Waterlogged organization encourages water stewardship

Rain barrels have long provided cost savings and conservation opportunities 
but this time they are being offered with a community kickback

After two devastating floods, Brandon’s Riverbank Inc. has been barely left afloat and is now looking to raise funds to rebuild, all the while keeping water stewardship in mind.

two young women standing together

Whitney Moir(l), program co-ordinator with Riverbank Inc., and Lois MacDonald(r), Riverbank Inc. development and tourism services, have teamed up to co-ordinate the organization’s rain barrel fundraiser.
photo: Jennifer Paige

“We are excited for this initiative. It will allow us to offer the public a chance to purchase a quality rain barrel for their home or property at a great price with a number of environmental benefits that will at the same time assist Riverbank to rebuild,” said program co-ordinator Whitney Moir.

Riverbank is a non-profit, charitable organization established 20 years ago by the City of Brandon to protect and enhance the 17 kilometres of river corridor that runs through the city. It focuses on offering interpretive programs and strives to educate the public on environmental stewardship.

Riverbank shares a building with Brandon’s Ducks Unlimited office and is the only building in Brandon located on the riverside of the city’s main dike.

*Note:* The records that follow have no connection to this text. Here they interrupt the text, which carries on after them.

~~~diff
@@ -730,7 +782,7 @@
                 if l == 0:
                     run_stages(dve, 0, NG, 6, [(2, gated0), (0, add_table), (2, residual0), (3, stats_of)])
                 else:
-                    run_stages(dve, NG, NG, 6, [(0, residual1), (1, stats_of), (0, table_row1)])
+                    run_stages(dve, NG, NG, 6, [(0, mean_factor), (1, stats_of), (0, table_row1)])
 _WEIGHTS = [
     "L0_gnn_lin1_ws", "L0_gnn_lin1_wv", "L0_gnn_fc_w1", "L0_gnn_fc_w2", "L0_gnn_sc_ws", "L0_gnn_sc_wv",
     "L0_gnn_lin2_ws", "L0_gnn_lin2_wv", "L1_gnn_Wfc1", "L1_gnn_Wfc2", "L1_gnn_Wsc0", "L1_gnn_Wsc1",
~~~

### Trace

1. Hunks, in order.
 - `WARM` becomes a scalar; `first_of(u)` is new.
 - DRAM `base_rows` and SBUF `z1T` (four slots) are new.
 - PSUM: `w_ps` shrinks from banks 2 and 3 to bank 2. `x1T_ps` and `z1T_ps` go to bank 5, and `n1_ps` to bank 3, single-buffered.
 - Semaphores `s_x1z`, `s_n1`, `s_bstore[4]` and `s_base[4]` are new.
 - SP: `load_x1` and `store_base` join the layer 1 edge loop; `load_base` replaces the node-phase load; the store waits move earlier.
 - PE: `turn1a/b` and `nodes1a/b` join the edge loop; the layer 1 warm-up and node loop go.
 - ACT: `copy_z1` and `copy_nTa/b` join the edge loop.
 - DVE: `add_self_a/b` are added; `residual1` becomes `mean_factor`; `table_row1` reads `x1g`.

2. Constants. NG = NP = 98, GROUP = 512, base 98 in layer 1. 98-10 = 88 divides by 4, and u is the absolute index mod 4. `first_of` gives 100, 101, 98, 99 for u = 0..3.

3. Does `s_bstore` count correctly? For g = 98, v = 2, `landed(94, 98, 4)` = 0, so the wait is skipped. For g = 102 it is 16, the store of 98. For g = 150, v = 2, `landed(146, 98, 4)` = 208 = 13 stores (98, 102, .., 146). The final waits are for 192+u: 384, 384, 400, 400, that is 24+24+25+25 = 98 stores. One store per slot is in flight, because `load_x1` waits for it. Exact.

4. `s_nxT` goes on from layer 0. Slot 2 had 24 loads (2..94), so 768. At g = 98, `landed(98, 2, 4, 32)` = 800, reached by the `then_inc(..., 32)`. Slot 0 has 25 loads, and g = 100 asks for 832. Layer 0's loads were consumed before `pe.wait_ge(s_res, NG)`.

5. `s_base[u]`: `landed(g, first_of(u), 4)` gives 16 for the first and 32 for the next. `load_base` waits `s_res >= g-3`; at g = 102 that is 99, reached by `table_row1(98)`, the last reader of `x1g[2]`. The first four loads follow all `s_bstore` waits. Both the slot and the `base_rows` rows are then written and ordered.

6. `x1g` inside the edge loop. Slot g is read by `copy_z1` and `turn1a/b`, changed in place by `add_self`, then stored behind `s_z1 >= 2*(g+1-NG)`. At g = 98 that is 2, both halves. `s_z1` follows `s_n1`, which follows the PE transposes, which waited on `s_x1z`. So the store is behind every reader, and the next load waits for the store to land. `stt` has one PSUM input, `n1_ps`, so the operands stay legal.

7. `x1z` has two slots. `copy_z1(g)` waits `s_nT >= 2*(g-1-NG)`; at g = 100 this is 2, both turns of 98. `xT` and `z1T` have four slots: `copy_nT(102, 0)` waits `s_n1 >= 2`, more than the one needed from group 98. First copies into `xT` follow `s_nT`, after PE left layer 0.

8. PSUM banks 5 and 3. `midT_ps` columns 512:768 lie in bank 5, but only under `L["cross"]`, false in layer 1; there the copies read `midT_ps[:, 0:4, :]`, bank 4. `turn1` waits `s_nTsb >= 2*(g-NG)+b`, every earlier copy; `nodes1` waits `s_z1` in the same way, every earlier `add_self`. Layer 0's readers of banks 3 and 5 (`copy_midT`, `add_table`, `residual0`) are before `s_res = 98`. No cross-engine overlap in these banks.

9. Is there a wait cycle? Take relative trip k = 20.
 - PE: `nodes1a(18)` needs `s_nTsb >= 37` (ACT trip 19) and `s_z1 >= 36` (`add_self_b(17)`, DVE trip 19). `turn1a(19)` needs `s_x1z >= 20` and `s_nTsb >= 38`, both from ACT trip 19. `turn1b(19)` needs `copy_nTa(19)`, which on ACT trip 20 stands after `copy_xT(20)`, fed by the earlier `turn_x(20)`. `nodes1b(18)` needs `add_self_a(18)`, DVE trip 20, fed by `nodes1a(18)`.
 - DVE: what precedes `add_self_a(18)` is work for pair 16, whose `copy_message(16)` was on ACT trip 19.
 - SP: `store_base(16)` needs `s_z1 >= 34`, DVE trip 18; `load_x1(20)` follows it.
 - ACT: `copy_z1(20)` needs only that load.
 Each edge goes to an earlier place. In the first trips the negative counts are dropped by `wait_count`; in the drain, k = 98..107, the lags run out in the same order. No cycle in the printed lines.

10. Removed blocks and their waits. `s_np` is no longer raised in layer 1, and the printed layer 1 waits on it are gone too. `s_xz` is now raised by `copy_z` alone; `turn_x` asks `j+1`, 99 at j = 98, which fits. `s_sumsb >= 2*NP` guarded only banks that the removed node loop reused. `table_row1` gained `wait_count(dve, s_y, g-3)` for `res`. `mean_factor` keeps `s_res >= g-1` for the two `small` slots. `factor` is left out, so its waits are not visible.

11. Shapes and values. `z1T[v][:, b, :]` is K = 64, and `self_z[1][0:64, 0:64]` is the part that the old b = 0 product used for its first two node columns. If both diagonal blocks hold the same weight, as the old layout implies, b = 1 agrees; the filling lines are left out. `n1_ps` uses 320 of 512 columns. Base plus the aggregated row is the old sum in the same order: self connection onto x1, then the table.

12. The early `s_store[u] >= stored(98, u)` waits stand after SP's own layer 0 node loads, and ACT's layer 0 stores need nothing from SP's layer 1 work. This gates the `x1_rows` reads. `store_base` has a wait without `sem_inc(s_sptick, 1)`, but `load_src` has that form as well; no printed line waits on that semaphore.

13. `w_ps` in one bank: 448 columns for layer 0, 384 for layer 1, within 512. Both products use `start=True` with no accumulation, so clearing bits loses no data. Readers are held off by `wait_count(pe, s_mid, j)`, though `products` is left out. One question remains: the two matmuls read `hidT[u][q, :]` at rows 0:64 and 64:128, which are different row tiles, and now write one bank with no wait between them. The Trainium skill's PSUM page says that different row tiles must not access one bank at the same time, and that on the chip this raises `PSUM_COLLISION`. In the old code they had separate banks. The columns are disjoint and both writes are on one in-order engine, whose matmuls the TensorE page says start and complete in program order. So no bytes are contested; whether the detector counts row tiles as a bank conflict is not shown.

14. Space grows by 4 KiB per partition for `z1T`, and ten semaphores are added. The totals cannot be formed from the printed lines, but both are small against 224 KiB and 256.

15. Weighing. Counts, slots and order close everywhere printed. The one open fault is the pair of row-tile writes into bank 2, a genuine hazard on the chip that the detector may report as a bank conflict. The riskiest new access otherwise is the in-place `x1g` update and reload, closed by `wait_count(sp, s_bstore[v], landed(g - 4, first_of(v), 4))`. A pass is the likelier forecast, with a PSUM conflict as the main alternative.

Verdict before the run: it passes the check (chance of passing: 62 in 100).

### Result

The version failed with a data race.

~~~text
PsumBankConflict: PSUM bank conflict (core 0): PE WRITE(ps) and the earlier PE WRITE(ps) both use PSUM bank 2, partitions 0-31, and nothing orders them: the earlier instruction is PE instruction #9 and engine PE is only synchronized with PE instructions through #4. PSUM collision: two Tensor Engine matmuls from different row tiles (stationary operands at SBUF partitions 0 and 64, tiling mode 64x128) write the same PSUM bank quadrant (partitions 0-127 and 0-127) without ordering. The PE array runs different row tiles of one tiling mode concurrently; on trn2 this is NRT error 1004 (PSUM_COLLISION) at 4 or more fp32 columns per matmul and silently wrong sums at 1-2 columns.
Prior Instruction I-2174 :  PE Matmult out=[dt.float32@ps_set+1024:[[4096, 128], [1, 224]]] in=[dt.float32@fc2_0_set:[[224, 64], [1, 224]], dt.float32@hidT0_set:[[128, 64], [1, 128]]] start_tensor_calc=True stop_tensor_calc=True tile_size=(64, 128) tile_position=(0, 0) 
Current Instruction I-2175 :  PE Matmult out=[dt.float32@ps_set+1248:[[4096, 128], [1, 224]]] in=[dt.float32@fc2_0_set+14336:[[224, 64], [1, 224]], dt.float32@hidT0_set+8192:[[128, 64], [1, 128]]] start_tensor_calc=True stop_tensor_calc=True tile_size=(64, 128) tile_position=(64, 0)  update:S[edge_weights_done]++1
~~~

In the flood of 2011 the property suffered severe damage, which affected nearly every one of the organization’s major projects.

flooding in Brandon, Manitoba

An aerial shot of the Riverbank Inc.’s main property during the peak of the 2011 flood.
photo: Riverbank Inc.

“After the flood in 2011 we started to look at ways to redevelop, keeping future flooding possibilities in mind, but then the 2014 flood happened and that was a game changer for us,” said Lois MacDonald of Riverbank’s development and tourism services. “We did not see it coming and there was so much force behind the water.”

Due to the flood waters’ prolonged stay into July and August, most of the river-bottom forest was lost.

“Washed-out sections of the riverbank have made it unsafe and impossible to continue to host the multitude of events that used to call this area home on an annual basis,” said MacDonald. “At this point we have moved into the stage of re-evaluating our next step forward.”

The organization recently sent out a request for proposals to develop a refreshed master plan.

“I am hopeful that we can find a solution and chart a path forward that will allow us to work with Mother Nature,” said MacDonald.

Buy a barrel

blue plastic rain barrel

The 55-gallon rain barrels include leaf and mosquito filter baskets, and an overflow adaptor that permits multiple barrels to be connected in a series.
photo: RainBarrel.ca

In the meantime, the organization has partnered with RainBarrel.ca to begin gathering funds for the rebuild.

“All of the rain barrels are made of recycled materials from plastic that had been used to transport fruit and vegetables,” said Moir.

The 55-gallon barrels include leaf and mosquito filter baskets, an overflow adaptor that permits multiple barrels to be connected in a series, 1.2 metres of overflow hose and a spigot that attaches directly to a garden hose.

“The barrels are $60 with $10 going towards Riverbank. This is a great deal as barrels of comparable size sell for over $100 in retail outlets, plus at the same time you are benefiting a community organization,” said Moir.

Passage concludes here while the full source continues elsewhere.